PROMPT:
Copy out all lines from the material that contain the string "previous".

ENTRIES PROVIDED:
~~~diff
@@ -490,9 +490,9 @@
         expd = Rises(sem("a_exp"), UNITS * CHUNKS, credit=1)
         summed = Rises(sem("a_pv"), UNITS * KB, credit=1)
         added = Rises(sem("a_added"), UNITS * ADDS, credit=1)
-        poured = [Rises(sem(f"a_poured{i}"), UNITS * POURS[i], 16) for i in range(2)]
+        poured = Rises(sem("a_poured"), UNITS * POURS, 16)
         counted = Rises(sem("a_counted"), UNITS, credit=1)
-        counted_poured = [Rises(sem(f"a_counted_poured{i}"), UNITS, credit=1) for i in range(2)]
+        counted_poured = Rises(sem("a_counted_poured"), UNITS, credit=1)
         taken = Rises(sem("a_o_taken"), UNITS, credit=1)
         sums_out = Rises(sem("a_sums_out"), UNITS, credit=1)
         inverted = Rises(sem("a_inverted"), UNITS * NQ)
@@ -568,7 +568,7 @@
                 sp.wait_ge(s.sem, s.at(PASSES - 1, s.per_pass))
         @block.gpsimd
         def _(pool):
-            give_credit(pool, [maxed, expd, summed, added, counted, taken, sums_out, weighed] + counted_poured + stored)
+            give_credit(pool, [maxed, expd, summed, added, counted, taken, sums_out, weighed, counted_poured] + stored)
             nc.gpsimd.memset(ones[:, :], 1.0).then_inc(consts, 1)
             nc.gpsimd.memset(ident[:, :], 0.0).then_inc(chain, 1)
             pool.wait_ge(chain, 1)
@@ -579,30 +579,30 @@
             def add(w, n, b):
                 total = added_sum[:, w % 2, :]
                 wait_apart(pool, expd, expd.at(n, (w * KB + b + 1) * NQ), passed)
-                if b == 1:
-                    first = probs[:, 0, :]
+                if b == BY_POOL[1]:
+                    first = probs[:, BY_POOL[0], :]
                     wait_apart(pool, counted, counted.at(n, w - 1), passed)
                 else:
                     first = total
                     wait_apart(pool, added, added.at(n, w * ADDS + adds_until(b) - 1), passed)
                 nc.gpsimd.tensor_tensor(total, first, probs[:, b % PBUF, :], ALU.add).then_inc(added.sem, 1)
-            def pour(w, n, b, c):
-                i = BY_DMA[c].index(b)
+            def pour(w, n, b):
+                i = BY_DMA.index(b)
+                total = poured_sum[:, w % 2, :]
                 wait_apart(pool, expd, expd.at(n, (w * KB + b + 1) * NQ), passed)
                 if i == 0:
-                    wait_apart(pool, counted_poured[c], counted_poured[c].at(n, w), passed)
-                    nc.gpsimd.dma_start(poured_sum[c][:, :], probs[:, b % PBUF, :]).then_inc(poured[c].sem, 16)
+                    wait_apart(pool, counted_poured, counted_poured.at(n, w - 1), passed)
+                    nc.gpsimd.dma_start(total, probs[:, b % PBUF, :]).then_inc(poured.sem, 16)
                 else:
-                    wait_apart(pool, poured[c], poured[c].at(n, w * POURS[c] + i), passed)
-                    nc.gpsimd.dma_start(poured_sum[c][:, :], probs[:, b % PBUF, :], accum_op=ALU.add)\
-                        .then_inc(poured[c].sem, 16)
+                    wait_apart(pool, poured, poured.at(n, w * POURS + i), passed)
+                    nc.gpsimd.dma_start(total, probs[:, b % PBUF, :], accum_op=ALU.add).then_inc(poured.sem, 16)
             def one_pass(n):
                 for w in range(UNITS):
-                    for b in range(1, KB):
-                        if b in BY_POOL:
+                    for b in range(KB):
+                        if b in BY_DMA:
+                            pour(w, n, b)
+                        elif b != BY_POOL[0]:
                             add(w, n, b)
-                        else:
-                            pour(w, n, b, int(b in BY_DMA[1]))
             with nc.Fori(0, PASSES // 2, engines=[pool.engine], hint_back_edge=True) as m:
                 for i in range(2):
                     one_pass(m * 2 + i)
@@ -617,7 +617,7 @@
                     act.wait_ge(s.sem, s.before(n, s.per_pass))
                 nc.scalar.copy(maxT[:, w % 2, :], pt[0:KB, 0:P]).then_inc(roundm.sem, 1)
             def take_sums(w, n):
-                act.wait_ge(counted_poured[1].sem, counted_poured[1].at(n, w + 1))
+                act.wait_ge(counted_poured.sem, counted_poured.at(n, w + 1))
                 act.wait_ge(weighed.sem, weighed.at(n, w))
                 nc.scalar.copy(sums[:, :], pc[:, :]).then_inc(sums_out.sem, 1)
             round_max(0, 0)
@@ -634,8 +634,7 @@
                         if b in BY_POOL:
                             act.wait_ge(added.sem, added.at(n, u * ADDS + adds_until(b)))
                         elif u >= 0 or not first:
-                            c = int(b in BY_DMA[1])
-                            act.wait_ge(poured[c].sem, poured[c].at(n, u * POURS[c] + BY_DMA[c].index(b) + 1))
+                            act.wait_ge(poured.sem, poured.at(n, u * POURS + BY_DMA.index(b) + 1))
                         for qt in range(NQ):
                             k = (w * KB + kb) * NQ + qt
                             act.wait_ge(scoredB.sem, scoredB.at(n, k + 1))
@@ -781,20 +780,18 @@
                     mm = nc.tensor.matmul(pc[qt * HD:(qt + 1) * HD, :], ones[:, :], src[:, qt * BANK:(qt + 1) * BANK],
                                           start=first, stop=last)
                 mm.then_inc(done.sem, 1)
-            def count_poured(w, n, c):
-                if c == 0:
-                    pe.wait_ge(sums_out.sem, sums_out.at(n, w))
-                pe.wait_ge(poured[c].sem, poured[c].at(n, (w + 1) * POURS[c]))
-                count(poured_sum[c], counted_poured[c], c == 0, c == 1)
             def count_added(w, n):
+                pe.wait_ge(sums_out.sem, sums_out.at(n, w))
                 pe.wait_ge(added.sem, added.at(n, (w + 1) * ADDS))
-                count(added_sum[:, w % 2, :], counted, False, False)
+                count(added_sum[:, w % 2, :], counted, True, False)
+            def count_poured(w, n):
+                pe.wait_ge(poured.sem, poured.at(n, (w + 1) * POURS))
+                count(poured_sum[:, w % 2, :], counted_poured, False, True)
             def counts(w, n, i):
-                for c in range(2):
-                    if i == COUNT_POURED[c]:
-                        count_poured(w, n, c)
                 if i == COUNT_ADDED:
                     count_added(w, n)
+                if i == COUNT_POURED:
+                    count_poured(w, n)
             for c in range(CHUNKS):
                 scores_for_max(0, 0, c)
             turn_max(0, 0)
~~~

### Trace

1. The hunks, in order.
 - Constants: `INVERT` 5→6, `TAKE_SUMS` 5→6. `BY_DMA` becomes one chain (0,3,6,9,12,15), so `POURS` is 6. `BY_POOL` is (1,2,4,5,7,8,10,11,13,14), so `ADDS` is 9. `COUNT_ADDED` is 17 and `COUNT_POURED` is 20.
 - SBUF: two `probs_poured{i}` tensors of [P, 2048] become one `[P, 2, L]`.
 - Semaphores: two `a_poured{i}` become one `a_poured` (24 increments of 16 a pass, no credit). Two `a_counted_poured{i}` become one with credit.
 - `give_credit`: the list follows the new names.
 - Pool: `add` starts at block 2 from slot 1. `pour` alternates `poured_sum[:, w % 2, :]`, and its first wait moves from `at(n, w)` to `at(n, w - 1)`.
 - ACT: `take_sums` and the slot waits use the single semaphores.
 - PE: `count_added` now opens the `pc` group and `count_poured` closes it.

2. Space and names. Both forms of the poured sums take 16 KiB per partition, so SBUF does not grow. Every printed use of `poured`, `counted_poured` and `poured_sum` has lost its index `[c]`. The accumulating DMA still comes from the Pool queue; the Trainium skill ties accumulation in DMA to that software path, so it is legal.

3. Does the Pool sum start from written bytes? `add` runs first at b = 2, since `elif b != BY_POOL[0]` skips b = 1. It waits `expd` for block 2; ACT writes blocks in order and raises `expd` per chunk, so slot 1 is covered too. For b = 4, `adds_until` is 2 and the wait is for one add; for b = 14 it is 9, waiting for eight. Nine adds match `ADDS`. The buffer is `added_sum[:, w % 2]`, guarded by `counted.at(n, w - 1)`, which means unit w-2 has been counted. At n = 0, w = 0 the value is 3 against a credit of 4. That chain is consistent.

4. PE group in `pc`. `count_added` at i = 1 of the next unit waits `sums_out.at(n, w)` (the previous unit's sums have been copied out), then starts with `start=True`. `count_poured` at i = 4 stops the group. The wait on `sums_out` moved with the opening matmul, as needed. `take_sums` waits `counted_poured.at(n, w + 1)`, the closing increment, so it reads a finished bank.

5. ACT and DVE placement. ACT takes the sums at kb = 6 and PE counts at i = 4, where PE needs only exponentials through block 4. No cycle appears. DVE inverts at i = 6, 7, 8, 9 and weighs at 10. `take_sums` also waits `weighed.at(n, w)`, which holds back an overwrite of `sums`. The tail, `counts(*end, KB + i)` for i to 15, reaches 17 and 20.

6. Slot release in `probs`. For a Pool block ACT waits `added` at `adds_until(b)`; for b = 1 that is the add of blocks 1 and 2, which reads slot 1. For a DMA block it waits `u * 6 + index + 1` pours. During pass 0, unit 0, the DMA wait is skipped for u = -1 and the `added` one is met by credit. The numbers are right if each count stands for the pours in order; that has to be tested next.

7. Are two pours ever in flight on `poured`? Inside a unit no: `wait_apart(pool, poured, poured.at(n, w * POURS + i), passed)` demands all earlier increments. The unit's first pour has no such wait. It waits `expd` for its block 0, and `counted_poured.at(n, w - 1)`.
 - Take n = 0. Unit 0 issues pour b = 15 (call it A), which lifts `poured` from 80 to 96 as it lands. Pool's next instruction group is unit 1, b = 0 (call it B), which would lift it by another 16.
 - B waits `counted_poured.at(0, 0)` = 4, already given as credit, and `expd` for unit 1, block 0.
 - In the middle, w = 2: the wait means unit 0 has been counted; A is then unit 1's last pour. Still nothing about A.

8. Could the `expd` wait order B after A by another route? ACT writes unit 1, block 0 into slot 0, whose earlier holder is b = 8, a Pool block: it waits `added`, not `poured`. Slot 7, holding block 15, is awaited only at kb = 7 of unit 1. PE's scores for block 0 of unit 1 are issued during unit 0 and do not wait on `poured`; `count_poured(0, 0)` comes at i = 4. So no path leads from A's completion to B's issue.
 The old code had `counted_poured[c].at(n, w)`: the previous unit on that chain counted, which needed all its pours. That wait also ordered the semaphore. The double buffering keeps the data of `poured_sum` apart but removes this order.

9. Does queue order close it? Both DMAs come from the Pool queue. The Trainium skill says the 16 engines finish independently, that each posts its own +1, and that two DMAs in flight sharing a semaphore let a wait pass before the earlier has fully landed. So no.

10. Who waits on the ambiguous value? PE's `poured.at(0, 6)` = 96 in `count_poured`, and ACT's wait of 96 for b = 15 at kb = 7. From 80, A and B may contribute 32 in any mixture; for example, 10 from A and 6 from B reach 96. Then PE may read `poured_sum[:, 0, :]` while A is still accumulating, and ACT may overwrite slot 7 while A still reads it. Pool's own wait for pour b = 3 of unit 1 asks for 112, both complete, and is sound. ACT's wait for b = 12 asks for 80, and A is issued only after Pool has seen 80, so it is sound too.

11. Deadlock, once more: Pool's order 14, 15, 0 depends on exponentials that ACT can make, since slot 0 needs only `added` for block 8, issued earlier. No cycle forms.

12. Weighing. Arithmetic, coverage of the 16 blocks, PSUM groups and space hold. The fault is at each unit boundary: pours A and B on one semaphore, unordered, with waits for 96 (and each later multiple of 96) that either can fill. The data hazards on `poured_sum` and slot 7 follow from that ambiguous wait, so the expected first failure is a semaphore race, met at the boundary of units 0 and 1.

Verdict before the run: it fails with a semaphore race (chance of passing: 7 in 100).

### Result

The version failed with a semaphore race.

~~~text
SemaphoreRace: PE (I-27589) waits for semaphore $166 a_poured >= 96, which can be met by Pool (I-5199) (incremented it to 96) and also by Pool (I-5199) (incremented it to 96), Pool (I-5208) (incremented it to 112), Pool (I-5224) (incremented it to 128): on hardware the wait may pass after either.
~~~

RESPONSE:
4. PE group in `pc`. `count_added` at i = 1 of the next unit waits `sums_out.at(n, w)` (the previous unit's sums have been copied out), then starts with `start=True`. `count_poured` at i = 4 stops the group. The wait on `sums_out` moved with the opening matmul, as needed. `take_sums` waits `counted_poured.at(n, w + 1)`, the closing increment, so it reads a finished bank.
 The old code had `counted_poured[c].at(n, w)`: the previous unit on that chain counted, which needed all its pours. That wait also ordered the semaphore. The double buffering keeps the data of `poured_sum` apart but removes this order.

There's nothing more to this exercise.